TJMS manteve decisão que transfere a responsabilidade permanente ao sistema prisional; governo terá 180 dias para se adequar
Delegacias da Polícia Civil de Mato Grosso do Sul deverão deixar de funcionar como locais de permanência de presos e adolescentes infratores. A determinação foi mantida, por unanimidade, pela 5ª Câmara Cível do Tribunal de Justiça de Mato Grosso do Sul (TJMS).
O Governo do Estado recorreu da decisão de primeira instância, mas o pedido foi rejeitado. Ainda há possibilidade de recurso aos tribunais superiores.
Custódia deve ser feita pelo sistema prisional
A ação foi apresentada pelo Sindicato dos Policiais Civis de Mato Grosso do Sul (Sinpol/MS) e recebeu decisão favorável na 1ª Vara de Direitos Difusos, Coletivos e Individuais Homogêneos de Campo Grande.

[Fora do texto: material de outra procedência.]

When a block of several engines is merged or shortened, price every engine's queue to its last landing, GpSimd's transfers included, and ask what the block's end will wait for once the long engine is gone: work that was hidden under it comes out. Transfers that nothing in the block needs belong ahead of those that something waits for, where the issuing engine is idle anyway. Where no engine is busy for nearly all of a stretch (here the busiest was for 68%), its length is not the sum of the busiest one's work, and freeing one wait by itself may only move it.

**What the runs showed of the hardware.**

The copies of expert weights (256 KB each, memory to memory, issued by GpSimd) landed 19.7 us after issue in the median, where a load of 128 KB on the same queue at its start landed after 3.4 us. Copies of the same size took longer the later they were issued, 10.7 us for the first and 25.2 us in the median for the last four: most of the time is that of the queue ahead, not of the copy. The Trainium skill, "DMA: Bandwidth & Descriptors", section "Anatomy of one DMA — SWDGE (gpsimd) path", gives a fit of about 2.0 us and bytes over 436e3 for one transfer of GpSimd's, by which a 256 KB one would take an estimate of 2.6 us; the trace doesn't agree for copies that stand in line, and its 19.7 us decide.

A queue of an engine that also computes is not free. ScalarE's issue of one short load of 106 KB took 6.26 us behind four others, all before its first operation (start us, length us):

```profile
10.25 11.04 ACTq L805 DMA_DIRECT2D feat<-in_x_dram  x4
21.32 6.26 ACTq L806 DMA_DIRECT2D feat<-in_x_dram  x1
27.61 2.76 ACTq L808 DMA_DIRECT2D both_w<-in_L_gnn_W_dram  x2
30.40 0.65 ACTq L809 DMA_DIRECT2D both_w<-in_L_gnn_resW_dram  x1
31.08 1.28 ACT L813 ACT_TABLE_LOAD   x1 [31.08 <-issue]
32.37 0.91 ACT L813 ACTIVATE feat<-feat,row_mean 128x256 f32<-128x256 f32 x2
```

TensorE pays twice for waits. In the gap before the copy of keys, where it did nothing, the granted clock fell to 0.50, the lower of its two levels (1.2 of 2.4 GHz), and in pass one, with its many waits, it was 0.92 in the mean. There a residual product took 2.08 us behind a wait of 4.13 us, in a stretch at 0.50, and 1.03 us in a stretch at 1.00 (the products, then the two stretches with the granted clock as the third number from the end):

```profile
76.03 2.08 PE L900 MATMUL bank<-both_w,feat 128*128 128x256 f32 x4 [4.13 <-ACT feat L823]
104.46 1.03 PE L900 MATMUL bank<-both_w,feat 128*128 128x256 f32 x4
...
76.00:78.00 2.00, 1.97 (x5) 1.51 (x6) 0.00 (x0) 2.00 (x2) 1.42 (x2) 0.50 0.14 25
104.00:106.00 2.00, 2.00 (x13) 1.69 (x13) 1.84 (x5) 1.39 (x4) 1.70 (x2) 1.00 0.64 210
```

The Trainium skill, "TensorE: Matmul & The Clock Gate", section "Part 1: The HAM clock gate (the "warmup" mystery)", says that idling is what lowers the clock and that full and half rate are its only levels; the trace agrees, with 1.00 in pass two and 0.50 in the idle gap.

Ao analisar o recurso, o TJMS considerou que a Lei Federal nº 14.735/2023 estabelece, como regra, que presos e adolescentes infratores não devem permanecer sob custódia em unidades da Polícia Civil.
O entendimento do tribunal é que cabe à Polícia Civil investigar crimes e exercer a função de polícia judiciária. A custódia permanente, por outro lado, deve ficar sob responsabilidade do sistema prisional e da Polícia Penal.

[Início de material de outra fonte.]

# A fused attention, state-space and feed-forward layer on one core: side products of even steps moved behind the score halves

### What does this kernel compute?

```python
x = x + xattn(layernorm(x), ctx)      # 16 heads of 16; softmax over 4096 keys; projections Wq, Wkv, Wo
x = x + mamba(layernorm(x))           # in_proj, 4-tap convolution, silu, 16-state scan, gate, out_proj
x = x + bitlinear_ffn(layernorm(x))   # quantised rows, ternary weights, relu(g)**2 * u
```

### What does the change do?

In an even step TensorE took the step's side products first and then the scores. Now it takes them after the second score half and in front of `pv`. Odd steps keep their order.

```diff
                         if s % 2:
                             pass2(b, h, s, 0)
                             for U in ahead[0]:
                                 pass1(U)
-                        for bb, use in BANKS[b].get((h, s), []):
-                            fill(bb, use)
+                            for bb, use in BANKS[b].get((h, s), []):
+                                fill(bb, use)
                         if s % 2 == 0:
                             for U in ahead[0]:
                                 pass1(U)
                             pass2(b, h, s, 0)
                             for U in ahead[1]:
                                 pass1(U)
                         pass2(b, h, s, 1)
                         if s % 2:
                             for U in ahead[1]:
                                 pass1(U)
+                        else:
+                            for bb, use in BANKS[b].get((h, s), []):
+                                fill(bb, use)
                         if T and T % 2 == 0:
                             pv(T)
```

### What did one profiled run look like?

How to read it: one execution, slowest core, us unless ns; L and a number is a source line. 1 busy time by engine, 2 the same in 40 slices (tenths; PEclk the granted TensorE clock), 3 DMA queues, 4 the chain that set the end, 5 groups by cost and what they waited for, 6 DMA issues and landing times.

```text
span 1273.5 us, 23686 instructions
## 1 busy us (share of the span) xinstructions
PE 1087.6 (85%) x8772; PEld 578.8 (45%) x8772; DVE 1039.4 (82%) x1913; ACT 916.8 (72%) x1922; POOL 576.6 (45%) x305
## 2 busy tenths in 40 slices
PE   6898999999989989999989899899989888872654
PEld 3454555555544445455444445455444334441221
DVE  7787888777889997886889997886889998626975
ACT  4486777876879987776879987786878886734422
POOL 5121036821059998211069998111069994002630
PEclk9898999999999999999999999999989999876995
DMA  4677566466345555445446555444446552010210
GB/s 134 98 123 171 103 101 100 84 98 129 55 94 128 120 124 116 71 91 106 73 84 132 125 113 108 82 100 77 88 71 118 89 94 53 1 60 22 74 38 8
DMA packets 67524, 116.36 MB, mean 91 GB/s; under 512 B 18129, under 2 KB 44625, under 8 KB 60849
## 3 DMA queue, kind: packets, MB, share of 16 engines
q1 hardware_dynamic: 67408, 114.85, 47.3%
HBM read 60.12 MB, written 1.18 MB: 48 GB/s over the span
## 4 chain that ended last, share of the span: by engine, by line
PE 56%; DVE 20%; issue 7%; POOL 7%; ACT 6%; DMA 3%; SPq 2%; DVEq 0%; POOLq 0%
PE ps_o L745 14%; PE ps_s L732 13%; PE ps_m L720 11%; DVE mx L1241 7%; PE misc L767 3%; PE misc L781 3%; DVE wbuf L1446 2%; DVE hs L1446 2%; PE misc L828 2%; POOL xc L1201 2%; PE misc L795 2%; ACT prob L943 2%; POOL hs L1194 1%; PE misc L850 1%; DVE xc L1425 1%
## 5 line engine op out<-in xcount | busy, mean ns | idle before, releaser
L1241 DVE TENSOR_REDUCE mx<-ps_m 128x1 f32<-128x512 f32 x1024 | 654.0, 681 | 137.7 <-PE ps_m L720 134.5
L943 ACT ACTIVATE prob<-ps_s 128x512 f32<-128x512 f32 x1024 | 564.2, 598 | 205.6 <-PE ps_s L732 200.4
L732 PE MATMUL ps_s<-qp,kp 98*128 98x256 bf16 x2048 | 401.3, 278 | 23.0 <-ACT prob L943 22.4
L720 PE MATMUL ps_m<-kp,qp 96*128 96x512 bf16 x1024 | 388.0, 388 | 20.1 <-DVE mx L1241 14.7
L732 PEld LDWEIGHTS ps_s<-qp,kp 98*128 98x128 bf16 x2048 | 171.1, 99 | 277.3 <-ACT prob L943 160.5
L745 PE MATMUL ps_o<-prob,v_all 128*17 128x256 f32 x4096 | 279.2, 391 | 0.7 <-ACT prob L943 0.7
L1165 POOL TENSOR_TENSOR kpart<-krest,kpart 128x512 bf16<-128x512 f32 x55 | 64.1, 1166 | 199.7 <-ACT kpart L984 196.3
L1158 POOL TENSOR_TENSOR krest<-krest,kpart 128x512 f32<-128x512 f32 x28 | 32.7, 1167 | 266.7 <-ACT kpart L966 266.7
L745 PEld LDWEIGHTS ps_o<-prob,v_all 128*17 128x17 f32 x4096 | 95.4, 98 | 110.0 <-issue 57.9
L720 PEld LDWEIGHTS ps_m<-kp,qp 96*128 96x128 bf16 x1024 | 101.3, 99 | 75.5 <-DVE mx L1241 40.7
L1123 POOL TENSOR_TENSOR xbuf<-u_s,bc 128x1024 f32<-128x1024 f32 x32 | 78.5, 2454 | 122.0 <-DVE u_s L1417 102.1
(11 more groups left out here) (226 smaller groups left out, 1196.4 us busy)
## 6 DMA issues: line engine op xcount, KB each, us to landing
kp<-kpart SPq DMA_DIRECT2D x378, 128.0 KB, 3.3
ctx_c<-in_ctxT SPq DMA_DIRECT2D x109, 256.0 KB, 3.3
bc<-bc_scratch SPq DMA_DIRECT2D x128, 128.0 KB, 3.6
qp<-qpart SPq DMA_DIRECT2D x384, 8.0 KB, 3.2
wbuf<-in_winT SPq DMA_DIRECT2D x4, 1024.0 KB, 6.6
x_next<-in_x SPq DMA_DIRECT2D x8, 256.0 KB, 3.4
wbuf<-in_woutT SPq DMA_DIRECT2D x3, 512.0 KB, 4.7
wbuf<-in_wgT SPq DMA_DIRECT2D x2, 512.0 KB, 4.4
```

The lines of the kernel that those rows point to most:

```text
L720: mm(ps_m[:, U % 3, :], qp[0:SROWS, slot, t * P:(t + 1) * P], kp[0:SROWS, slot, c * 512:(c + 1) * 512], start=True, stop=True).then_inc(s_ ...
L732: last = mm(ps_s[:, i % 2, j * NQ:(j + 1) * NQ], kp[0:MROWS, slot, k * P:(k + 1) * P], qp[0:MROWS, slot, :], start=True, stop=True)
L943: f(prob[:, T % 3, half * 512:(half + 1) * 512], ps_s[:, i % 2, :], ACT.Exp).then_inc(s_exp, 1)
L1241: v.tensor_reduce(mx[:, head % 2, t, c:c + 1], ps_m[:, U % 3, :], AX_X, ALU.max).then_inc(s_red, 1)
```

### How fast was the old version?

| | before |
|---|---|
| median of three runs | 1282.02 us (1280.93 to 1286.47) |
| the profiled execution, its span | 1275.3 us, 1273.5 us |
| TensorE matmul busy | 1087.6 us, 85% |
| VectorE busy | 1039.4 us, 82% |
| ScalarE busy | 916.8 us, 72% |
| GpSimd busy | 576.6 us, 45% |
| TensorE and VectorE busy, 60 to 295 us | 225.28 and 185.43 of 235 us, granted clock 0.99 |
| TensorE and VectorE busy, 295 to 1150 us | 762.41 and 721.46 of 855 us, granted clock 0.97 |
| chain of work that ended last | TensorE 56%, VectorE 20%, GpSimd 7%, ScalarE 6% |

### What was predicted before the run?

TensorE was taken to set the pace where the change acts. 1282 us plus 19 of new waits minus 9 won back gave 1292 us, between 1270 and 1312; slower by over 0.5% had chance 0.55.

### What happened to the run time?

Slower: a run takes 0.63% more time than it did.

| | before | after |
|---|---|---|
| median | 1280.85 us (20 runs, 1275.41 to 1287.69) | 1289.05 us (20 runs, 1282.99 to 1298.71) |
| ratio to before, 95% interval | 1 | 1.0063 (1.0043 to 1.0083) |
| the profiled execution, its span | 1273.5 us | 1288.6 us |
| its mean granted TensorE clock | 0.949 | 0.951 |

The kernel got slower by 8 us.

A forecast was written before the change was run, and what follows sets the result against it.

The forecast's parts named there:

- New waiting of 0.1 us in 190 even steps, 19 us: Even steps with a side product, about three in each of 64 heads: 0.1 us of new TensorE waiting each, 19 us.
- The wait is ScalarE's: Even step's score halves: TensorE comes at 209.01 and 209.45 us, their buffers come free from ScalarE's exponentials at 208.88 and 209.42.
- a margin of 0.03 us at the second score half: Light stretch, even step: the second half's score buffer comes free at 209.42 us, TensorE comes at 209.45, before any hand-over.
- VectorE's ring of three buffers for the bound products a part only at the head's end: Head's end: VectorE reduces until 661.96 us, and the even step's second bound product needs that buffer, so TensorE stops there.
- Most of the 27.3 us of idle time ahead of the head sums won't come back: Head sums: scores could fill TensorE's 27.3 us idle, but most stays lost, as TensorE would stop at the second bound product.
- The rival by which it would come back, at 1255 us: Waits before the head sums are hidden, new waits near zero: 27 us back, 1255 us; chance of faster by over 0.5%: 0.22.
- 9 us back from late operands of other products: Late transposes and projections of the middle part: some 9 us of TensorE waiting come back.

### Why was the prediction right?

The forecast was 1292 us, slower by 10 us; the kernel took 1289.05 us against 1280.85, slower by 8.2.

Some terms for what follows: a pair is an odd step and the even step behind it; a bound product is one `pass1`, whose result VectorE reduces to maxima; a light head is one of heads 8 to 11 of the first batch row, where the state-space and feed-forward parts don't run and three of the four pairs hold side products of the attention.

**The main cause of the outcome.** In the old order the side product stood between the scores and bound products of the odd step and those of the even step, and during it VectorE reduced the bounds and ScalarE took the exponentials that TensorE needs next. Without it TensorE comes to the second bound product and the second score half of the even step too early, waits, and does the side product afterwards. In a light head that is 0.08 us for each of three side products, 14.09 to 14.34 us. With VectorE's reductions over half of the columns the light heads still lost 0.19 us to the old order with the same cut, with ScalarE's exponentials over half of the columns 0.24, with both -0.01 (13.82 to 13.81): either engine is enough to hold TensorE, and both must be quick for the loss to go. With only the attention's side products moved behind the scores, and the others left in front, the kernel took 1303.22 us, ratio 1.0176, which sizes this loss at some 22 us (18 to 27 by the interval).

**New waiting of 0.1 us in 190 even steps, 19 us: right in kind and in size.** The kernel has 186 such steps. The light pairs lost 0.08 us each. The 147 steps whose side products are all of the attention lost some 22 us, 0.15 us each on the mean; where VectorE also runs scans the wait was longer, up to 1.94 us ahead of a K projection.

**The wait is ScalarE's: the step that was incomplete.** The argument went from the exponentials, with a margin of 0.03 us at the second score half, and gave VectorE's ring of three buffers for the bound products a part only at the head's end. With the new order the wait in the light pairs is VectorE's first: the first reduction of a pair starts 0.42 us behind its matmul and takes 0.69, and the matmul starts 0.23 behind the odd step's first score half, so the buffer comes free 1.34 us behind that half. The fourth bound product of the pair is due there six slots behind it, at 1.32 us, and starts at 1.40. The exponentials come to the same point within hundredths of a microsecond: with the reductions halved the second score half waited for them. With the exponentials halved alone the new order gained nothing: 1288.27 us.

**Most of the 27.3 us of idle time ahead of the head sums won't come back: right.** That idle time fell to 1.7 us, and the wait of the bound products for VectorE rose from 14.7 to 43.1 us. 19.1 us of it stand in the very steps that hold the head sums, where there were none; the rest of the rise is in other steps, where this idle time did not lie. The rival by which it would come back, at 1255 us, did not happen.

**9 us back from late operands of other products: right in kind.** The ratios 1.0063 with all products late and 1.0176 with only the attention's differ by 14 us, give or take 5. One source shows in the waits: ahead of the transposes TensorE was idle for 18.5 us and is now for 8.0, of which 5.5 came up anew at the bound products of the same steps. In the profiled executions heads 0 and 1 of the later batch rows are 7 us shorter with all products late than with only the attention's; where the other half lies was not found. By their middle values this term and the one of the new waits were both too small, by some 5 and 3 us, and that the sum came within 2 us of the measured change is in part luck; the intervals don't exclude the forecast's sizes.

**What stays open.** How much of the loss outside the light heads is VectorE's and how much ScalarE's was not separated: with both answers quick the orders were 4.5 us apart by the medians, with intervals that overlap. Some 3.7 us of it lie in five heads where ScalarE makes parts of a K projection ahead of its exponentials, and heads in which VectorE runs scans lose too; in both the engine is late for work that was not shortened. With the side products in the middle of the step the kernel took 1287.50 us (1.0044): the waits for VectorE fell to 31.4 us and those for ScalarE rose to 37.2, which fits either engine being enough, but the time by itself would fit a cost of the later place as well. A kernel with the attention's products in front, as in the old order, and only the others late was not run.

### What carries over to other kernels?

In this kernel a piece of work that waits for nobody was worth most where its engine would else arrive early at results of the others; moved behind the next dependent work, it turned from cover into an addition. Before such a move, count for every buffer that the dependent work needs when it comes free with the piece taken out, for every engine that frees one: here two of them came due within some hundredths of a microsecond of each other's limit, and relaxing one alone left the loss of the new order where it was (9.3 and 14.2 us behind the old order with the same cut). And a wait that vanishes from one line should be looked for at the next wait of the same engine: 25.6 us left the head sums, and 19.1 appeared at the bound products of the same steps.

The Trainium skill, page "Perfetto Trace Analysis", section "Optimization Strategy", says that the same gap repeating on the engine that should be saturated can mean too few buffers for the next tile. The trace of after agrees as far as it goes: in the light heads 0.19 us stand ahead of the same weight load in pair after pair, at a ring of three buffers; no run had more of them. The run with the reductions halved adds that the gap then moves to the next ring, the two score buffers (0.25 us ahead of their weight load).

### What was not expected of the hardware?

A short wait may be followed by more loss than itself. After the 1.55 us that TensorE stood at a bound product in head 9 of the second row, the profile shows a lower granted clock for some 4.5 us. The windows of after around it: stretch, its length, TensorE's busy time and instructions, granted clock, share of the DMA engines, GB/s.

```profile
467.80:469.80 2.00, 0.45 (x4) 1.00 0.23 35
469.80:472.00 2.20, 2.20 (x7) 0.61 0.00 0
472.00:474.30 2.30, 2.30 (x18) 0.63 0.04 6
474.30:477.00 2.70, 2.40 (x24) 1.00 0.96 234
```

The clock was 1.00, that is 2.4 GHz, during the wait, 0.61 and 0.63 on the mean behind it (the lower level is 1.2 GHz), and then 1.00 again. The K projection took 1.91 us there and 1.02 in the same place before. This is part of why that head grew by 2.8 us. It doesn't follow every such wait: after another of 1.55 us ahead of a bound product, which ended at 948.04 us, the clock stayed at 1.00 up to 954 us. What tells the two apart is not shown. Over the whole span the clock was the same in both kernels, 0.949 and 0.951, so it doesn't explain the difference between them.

Permanência será admitida em casos excepcionais
A decisão não impede totalmente que uma pessoa presa permaneça em uma delegacia. A medida será permitida apenas em situações excepcionais e pelo período estritamente necessário à investigação.
Depois desse prazo, o preso deverá ser encaminhado ao sistema penitenciário ou à unidade adequada para a custódia.
Na prática, as delegacias não poderão mais ser utilizadas como espaços de encarceramento prolongado.
Governo terá seis meses para cumprir decisão
O Governo de Mato Grosso do Sul terá 180 dias para reorganizar a estrutura da segurança pública e adotar as providências necessárias para retirar a custódia permanente das delegacias.
O prazo deverá ser usado para definir fluxos de transferência, ajustar a atuação dos órgãos responsáveis e assegurar vagas em unidades apropriadas.
O Sinpol/MS informou que acompanhará o cumprimento da medida por meio de seu departamento jurídico.
Para o sindicato, a decisão reduz uma atribuição que sobrecarregava os policiais civis e permite que a categoria concentre o trabalho nas atividades de investigação.